A couple of friends asked me about my blog this morning. So I "tweeted" that I'm taking a break, on Twitter. Mostly because I'm in-between places right now, in transit, and on my way home. It's nearly a two week process, moving an entire army company from Iraq back to the states through Kuwait, and that's with all good weather. But this morning with a wireless connection and little else to do, I figured I'd post a counter balance to my previous theme.

It may or may not need to be said, but I'm proud of being a soldier and of the people I work with. I was primed to get stuck on the Hero/Soldier theme as I encountered those Facebook groups right after a couple weeks of hearing a lot of silly talk from soldiers on the subject of returning home. Some guys (and girls), particularly the younger set, see the return home as a license to do whatever they want when they get back. As if going crazy is something they deserve, like a spring break from school amplified. Perhaps it's all just, could it be?, me dealing with concerns or even worry for these guys doing something dangerous or regrettable? Am I really growing up finally?

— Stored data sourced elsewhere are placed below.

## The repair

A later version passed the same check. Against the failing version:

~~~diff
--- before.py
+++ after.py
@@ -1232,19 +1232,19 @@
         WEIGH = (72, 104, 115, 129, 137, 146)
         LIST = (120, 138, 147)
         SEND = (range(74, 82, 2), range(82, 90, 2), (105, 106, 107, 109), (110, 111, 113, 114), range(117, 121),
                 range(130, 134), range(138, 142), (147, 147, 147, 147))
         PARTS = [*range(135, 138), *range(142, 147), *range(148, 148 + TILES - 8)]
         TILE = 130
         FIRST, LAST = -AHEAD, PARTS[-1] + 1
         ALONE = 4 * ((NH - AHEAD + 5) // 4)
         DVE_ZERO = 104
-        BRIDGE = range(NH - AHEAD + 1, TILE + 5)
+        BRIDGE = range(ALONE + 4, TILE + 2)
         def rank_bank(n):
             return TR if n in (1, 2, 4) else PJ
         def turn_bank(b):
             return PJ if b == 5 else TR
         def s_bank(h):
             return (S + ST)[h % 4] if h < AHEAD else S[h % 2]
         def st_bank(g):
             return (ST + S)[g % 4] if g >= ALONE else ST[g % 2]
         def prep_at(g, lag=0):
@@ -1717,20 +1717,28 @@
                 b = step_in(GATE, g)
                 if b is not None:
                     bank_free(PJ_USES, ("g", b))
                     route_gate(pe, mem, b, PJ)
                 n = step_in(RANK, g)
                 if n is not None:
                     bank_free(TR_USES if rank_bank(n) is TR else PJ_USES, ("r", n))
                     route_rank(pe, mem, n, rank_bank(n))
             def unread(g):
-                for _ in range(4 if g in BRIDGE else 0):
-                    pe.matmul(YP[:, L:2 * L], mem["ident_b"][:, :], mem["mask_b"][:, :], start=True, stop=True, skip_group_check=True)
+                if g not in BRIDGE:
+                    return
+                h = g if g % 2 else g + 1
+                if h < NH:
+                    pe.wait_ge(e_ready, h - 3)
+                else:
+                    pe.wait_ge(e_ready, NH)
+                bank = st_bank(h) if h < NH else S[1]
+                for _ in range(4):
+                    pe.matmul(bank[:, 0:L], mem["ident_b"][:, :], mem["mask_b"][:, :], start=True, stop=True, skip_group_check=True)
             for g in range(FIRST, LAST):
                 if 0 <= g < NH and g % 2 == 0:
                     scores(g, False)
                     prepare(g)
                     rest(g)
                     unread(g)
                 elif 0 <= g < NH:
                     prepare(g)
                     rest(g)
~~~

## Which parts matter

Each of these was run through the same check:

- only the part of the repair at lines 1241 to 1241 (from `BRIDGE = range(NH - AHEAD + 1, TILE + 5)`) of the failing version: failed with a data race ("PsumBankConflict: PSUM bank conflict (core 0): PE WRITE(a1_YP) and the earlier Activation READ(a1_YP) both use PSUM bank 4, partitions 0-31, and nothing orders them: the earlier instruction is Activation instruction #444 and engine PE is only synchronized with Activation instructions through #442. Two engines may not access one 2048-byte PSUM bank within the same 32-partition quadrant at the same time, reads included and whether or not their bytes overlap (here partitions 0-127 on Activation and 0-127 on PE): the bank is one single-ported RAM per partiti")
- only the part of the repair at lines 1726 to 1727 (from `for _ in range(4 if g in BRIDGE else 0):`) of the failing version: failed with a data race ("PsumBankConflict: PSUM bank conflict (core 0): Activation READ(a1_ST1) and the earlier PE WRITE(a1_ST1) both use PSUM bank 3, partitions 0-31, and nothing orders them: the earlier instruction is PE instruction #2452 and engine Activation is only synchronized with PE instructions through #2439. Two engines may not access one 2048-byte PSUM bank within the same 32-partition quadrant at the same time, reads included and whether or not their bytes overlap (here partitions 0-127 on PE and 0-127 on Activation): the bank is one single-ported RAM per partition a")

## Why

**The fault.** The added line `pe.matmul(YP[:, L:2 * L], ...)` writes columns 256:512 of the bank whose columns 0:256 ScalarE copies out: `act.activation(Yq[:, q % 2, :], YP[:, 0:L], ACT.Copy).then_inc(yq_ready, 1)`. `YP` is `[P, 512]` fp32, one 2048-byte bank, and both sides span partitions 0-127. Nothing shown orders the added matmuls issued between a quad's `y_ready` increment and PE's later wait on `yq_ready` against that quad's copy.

But I've gone on enough about all that. What follows is a selection of photos taken over the last 15 months of my fellow American soldiers from the 110th MP Company, one of the very last units in Iraq (if not the very last) to begin and complete a 15 month deployment.

Gunner Spc. Amato giving a wave.


Sgt. Anderson and PFC Smith, we did a lot of training with ASVs (the vehicle), but barely used them at all in theater.

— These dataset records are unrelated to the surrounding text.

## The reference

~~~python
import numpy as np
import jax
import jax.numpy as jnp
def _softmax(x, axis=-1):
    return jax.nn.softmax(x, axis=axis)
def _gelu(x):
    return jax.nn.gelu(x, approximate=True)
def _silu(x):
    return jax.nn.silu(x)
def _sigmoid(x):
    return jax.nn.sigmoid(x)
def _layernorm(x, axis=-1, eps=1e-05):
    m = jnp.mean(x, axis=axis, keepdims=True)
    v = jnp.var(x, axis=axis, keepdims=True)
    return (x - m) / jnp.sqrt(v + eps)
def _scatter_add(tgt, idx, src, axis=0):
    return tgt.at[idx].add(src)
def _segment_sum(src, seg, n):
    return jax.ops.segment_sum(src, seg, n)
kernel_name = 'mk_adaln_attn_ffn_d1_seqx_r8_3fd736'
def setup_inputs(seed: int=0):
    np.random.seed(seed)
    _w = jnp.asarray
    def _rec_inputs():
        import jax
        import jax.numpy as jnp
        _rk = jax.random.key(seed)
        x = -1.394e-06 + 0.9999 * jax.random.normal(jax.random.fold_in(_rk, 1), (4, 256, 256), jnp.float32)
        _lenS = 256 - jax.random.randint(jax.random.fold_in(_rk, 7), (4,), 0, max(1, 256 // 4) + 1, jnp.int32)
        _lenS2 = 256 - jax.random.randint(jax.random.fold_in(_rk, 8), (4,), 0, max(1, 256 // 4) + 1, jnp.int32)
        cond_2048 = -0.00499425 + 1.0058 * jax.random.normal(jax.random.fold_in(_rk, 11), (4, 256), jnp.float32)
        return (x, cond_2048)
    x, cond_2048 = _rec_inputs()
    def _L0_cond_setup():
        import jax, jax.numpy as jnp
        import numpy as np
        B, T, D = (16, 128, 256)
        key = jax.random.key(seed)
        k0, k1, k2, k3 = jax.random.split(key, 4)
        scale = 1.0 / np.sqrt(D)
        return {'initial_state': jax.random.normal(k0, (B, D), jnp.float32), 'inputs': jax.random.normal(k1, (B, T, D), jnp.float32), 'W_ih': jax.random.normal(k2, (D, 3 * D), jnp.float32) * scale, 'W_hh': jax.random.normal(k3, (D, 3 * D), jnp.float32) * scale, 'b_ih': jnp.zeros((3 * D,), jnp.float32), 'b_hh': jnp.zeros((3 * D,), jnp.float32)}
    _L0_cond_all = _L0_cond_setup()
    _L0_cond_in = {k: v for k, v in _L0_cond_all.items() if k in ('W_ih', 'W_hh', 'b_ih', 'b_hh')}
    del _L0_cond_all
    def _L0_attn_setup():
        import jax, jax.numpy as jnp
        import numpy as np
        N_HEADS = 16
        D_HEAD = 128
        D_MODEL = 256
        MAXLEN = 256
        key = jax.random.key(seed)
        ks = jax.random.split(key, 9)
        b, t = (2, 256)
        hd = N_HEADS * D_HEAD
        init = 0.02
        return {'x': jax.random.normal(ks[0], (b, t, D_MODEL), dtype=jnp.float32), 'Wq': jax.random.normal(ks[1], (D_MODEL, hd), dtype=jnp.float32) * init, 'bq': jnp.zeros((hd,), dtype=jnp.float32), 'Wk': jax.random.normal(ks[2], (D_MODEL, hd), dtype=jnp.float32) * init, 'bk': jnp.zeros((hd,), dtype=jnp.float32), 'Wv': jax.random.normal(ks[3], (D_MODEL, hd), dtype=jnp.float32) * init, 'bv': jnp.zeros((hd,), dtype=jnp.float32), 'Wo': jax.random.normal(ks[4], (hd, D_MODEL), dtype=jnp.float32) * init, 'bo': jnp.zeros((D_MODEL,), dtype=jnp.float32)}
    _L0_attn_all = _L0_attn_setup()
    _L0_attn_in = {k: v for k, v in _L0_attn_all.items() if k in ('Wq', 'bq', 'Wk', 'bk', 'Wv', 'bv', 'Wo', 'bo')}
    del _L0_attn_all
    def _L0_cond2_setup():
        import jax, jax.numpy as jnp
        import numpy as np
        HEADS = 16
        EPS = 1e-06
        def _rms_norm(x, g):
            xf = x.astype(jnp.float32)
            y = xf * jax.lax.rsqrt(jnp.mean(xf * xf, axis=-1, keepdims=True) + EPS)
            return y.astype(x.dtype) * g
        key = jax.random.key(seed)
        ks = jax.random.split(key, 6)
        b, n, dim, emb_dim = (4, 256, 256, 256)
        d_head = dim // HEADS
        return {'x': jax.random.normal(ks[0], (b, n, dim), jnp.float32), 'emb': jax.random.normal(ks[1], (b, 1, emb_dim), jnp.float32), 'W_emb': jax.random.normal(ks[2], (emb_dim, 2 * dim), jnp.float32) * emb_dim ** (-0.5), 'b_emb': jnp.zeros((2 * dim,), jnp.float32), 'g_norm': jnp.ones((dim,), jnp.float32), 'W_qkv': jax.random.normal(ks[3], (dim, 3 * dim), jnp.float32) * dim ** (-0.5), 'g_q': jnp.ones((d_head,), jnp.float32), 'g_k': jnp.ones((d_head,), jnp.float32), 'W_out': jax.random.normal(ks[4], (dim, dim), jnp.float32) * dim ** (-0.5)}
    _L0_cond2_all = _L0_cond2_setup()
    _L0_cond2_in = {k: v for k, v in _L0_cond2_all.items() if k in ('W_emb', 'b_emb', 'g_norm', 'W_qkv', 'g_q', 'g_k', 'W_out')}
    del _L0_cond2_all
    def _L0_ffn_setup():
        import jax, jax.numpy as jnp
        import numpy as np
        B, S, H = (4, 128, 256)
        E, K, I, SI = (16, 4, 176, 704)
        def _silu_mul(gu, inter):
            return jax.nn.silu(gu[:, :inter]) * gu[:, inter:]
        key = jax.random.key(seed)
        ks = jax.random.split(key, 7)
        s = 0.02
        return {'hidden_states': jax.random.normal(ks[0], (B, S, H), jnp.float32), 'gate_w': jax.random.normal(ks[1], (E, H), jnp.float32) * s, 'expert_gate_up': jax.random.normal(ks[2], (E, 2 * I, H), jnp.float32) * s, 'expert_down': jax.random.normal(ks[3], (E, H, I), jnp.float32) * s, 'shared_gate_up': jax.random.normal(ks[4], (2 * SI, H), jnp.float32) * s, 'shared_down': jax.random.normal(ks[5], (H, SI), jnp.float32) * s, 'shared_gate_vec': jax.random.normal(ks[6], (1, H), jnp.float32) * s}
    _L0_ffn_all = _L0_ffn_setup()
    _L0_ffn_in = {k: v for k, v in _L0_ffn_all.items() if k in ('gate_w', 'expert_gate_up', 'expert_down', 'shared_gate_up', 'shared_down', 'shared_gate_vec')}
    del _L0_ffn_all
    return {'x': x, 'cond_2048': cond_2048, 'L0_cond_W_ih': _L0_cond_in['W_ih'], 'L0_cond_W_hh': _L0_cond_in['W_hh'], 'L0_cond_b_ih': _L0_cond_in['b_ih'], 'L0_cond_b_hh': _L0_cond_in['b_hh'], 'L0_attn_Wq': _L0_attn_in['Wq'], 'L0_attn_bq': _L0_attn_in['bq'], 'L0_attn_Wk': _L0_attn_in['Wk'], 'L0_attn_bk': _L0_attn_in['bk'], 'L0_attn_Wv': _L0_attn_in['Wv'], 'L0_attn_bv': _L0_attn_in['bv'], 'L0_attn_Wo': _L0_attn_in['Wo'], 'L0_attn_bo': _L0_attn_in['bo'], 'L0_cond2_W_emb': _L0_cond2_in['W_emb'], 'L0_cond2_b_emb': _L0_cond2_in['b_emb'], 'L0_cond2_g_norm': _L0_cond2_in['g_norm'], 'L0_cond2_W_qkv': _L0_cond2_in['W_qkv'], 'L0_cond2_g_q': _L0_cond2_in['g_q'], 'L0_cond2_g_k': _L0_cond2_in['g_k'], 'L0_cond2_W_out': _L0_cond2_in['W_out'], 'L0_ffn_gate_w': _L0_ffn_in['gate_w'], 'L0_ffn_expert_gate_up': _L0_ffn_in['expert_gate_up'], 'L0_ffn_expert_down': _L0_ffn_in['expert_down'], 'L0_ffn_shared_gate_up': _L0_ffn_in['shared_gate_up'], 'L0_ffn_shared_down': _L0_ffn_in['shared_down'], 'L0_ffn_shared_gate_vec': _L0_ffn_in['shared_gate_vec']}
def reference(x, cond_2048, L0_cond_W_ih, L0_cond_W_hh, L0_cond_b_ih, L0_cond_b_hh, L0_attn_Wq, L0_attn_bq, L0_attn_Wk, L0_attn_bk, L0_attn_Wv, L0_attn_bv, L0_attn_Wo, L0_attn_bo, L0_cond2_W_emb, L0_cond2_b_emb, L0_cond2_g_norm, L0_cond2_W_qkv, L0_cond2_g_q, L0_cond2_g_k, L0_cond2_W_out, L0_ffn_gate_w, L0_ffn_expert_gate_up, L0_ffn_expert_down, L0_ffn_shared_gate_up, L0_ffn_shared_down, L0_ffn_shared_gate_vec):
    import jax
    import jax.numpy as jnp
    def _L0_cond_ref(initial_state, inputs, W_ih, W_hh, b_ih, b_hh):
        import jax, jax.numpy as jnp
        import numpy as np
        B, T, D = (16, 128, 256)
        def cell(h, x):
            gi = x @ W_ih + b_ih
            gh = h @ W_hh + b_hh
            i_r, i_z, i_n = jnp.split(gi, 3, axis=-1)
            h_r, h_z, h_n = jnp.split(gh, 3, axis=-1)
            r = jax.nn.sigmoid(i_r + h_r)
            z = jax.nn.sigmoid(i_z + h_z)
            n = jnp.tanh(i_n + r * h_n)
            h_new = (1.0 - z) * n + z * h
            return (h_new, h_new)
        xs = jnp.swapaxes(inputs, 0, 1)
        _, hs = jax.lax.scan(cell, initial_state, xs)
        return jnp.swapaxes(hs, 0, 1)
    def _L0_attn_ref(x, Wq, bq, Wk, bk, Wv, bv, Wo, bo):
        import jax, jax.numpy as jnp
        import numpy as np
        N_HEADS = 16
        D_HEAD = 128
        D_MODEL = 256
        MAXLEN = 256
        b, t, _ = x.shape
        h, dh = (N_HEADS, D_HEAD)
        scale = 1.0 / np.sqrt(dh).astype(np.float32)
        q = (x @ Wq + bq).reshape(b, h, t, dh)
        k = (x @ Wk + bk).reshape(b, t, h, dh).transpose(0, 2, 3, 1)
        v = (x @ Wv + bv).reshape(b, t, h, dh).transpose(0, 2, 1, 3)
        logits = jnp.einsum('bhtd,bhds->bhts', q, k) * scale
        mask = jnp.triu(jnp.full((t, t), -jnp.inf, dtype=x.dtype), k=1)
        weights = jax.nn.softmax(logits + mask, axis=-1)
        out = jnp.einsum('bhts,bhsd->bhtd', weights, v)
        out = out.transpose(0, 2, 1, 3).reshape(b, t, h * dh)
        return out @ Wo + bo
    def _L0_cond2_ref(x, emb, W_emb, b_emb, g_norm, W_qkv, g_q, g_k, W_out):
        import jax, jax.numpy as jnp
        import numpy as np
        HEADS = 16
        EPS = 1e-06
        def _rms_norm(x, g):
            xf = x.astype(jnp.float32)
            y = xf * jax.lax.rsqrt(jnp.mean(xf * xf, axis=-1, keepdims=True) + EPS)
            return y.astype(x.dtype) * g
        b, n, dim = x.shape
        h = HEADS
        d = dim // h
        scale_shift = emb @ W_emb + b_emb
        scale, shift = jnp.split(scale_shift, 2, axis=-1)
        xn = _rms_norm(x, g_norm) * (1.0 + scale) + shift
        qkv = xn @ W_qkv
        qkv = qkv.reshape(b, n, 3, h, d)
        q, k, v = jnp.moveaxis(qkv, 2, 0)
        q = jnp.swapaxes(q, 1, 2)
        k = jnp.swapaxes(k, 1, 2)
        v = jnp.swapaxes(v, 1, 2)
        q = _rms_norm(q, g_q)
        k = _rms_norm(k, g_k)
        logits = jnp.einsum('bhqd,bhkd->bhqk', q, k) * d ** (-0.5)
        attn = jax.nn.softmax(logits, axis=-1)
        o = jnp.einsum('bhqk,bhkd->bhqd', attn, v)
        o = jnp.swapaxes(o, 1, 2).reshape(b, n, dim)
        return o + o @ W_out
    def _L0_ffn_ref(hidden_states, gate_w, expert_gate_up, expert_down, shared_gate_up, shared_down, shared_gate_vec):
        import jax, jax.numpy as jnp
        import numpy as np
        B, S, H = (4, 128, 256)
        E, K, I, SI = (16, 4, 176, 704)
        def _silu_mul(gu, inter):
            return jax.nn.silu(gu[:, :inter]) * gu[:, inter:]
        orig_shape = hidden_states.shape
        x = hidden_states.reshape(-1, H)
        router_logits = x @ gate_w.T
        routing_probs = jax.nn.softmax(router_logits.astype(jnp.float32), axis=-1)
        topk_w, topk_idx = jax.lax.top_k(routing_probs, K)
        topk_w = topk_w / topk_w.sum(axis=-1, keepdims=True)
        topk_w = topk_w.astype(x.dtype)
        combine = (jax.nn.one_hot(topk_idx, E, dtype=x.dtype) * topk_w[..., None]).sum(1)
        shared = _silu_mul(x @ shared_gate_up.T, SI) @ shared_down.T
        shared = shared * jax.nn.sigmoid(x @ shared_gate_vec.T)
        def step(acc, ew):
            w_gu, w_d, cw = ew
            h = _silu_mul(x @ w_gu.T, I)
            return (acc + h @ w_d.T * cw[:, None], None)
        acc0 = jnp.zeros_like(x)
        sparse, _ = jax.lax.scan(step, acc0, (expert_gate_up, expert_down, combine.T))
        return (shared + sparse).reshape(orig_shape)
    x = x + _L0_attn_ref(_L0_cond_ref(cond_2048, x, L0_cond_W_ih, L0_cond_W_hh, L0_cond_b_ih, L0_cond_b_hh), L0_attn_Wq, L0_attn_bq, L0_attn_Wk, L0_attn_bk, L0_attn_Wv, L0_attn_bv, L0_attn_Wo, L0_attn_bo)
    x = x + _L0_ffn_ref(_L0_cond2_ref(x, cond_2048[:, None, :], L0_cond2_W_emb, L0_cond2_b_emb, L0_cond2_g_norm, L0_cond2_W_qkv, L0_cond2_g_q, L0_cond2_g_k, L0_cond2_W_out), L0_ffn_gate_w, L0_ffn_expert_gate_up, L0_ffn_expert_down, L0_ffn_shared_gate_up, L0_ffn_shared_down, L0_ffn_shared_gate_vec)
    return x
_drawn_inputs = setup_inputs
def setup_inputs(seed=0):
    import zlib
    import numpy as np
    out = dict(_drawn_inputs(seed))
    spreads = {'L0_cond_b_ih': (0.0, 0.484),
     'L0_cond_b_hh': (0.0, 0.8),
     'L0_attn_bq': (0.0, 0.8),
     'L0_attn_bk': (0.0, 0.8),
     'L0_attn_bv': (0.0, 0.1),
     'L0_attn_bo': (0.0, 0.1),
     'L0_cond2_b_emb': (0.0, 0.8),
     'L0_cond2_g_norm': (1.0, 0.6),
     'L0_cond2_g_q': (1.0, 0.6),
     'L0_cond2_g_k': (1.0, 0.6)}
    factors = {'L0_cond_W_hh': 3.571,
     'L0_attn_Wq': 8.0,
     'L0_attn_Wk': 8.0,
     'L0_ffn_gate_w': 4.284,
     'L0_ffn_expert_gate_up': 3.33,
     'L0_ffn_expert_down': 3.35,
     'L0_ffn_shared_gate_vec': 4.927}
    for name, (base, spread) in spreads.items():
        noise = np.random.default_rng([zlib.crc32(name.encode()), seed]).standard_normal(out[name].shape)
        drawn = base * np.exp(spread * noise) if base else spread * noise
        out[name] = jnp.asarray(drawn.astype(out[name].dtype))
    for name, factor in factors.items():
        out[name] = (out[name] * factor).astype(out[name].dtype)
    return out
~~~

Spc. Chambers, a meet and greet with locals. Even if the young guys talk big, we're still fortunate that our mission involved this kind of contact, and not the kind of "contact!" we train for in basic.


Spc. Hackler


It was often interesting to watch how receptive, or not, the Iraqi Police were to our assistance or advice, particularly coming from an American female. Sgt. Irlbeck with the local cops.


Pfc. Johnson with the tough guy look, I think he forgot there was a purple bear on his vest.


Spc. Ward while at an IP station. The "shoulder pads" are called DAPs by us, only used by gunners by the end of the deployment.


This is a picture I got from another soldier's Facebook. Judging by the DCUs this was most likely '04-'06.


Ever curious, the local kids who have lived their entire lives with American presence, gather around whenever we would show up.


A muddy field the day after a day of rain, I think it was April, the only time I saw any precipitation in Diwaniya. The black mask is worn by an Iraqi interpreter.